Regarding the contingency management, CFE informed that it has available more than 11,328 megawatts from other generation sources, such as hydroelectric, totaling 7,457 megawatts, to reestablish the electric service. The capacity of the coal-fired power plants and natural gas shipments through two vessels in Manzanillo and Altamira will be added.
The generating plants that the CFE has made available to the National Energy Control Center (Cenace) to face this contingency are: Tula, Salamanca, Manzanillo, Baja California I, II, III, IV, and V; Topolobampo, Guerrero Negro, and Puerto Libertad in the northwest of the country; Altamira, Samalayuca, Lerma, Villa de Reyes and the power plants of the Yucatan peninsula, such as Merida and Valladolid. “According to the weather reports, we expect that tomorrow the temperatures will improve; and with better temperatures, we will be able to normalize the gas supply,” said the company’s executive.
Contingency will cost $20 billion.
This lack of natural gas supply from Texas was due to the low temperatures registered since Saturday. This phenomenon caused the stoppage of a generation capacity of 5,323 megawatts per hour in the national transmission system, which produced an imbalance that left 4.7 million customers without energy.
According to the general director of the fuel trading subsidiary CFEnergia, Miguel Santiago Reyes Hernandez, two liquefied natural gas ships will also be purchased and will arrive through Manzanillo Colima and Altamira Tamaulipas in the next hours.

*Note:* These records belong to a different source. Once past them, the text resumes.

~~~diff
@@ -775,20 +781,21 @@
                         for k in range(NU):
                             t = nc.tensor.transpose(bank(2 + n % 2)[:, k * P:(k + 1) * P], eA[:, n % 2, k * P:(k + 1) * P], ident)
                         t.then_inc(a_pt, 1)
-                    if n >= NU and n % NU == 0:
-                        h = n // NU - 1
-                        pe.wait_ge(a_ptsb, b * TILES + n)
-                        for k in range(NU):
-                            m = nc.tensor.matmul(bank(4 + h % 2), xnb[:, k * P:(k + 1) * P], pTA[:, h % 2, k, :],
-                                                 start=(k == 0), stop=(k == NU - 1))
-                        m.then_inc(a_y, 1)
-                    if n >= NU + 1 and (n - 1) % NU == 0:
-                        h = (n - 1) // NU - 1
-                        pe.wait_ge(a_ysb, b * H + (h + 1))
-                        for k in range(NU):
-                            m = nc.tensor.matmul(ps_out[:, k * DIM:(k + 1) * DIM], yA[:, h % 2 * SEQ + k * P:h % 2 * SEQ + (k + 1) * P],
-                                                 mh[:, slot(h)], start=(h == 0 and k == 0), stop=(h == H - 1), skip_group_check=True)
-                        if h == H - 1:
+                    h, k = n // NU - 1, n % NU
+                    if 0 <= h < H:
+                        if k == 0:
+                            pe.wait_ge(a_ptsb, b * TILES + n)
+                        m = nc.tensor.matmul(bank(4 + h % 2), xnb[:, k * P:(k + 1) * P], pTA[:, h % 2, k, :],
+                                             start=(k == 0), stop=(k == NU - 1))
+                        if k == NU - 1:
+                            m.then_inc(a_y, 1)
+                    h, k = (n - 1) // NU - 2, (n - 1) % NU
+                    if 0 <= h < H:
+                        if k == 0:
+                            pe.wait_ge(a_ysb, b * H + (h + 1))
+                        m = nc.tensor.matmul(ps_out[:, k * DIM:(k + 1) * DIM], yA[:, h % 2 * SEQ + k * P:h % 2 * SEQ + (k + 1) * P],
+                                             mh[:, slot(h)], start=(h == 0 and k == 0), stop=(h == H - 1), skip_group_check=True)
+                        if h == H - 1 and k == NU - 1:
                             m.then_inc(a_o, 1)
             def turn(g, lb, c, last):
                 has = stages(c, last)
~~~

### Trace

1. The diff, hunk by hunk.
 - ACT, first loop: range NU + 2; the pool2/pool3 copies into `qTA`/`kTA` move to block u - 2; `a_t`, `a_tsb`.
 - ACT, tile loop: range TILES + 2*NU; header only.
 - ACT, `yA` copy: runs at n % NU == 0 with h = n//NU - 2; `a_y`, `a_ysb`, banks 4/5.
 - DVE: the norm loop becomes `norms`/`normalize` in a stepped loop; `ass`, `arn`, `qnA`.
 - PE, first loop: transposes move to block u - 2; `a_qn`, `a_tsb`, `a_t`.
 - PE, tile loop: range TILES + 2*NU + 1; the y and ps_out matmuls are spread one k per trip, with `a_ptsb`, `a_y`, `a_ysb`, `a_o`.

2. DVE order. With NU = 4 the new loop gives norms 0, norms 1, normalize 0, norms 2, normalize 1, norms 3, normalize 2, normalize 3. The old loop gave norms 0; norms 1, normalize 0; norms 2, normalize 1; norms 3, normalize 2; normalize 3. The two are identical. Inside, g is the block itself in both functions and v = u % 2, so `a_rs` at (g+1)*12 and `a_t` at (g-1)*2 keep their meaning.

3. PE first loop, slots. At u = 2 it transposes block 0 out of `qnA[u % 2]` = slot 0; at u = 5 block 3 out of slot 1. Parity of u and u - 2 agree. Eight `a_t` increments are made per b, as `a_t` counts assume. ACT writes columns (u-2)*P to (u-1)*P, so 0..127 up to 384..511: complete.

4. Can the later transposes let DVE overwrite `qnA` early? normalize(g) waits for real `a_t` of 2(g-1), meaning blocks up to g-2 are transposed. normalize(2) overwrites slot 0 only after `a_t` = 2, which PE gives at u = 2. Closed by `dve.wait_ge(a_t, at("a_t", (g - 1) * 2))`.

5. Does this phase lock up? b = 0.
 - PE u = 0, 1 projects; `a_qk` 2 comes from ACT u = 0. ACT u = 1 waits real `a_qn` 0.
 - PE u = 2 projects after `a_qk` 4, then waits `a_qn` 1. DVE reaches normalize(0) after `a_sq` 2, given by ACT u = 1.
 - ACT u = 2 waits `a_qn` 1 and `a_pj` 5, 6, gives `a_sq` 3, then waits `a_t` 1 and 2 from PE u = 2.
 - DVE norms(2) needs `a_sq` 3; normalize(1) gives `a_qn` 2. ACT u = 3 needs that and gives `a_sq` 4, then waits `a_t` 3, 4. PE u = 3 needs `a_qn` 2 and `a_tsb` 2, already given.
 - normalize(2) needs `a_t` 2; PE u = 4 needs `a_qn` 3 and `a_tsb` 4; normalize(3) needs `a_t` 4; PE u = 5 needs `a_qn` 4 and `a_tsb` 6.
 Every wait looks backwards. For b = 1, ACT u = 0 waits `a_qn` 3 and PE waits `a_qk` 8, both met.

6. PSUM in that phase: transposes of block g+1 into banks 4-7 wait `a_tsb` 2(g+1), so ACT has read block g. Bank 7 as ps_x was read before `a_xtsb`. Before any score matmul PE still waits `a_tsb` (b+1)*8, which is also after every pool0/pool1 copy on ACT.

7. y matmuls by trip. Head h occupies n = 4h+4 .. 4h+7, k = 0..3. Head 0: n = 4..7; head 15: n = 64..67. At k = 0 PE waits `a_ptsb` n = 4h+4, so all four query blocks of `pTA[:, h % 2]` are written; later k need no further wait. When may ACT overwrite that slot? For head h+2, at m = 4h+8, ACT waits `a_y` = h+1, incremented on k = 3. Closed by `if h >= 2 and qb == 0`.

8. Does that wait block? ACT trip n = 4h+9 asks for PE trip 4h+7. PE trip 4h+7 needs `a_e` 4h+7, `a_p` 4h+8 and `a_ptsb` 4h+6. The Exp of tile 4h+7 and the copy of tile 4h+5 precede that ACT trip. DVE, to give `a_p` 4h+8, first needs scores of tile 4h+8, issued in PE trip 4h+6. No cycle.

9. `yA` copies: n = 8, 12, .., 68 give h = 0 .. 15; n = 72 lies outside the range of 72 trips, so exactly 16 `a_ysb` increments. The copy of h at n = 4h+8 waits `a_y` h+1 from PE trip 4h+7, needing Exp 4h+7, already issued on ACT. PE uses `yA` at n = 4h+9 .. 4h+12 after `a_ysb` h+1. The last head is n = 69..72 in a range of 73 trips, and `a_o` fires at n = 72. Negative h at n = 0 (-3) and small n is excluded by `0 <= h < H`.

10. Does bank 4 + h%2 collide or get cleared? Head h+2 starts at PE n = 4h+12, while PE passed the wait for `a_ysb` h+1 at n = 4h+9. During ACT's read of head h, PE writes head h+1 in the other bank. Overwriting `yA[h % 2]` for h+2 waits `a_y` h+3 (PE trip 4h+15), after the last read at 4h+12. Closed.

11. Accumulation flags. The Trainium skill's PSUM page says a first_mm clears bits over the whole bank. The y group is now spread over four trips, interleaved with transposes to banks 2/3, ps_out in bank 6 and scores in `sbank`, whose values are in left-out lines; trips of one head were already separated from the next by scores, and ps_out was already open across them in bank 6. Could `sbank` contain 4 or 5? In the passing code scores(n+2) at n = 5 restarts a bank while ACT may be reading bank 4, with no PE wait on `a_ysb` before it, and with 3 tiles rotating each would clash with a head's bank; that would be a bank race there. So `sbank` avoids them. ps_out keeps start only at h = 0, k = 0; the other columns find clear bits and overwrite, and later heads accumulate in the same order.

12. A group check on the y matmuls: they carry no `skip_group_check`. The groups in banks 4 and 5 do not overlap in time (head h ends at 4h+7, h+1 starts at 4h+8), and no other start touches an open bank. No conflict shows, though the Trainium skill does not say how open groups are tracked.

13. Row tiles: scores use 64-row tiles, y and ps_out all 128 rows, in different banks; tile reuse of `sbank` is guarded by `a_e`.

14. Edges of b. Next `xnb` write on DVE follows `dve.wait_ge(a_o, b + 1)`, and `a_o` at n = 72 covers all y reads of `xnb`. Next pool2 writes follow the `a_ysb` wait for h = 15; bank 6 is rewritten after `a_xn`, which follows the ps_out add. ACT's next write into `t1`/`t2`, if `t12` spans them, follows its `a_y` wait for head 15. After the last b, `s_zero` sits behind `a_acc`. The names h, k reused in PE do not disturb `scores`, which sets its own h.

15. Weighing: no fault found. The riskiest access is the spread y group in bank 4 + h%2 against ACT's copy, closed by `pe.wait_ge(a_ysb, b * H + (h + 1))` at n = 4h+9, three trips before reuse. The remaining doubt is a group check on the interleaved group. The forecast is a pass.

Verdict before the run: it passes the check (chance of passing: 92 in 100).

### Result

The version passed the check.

Gas is being purchased at 200 dollars per thousand BTUs since the unusual drop in temperature in Texas began because gas consumption in the neighboring country to the north rose from 123,000 to 136,000 million BTUs and production in gas fields fell by half in the last hours. “The expected impact in budgetary terms is of 20,000 million pesos in these four days. Those 20,000 million pesos, given that they have entered a critical alert, would be prorated and absorbed over 12 months, in such a way that we hope that there will be no effects on the electricity tariff”, said the state official.
AMLO rules out boycott in a power outage
After the massive blackout that left millions of users without electricity in the north of the country, early in the morning, President Andrés Manuel López Obrador blamed the power failure on lousy weather due to a winter storm and ruled out that it was due to a boycott. “Yes, there is this blackout in Nuevo León, Coahuila, Tamaulipas, and Chihuahua. It is due to the winter storm, due to bad weather. The Federal Electricity Commission technicians are already working,” he emphasized from the National Palace.
AMLO stated that the failure had affected 400 thousand users. Later on, the Federal Electricity Commission (CFE) corrected the figure to 5 million affected in Nuevo Leon, Tamaulipas, Chihuahua, Coahuila, Durango, Sinaloa, and Sonora.
AMLO said that the Federal Commission’s technicians were already working to reestablish the service, while confirming that since Saturday, February 13, they had been aware of this blackout probability occurring; however, he considered that there was the certainty that it would be short-lived.
As is his custom, he dedicated time to criticize those who are against his energy reform, saying: “those who are against the electricity reform” that he proposed before Congress have gone to the media both in Mexico and abroad “wanting to scare us that it will affect Mexico because it is a violation of the treaty (USMCA), which is not true.”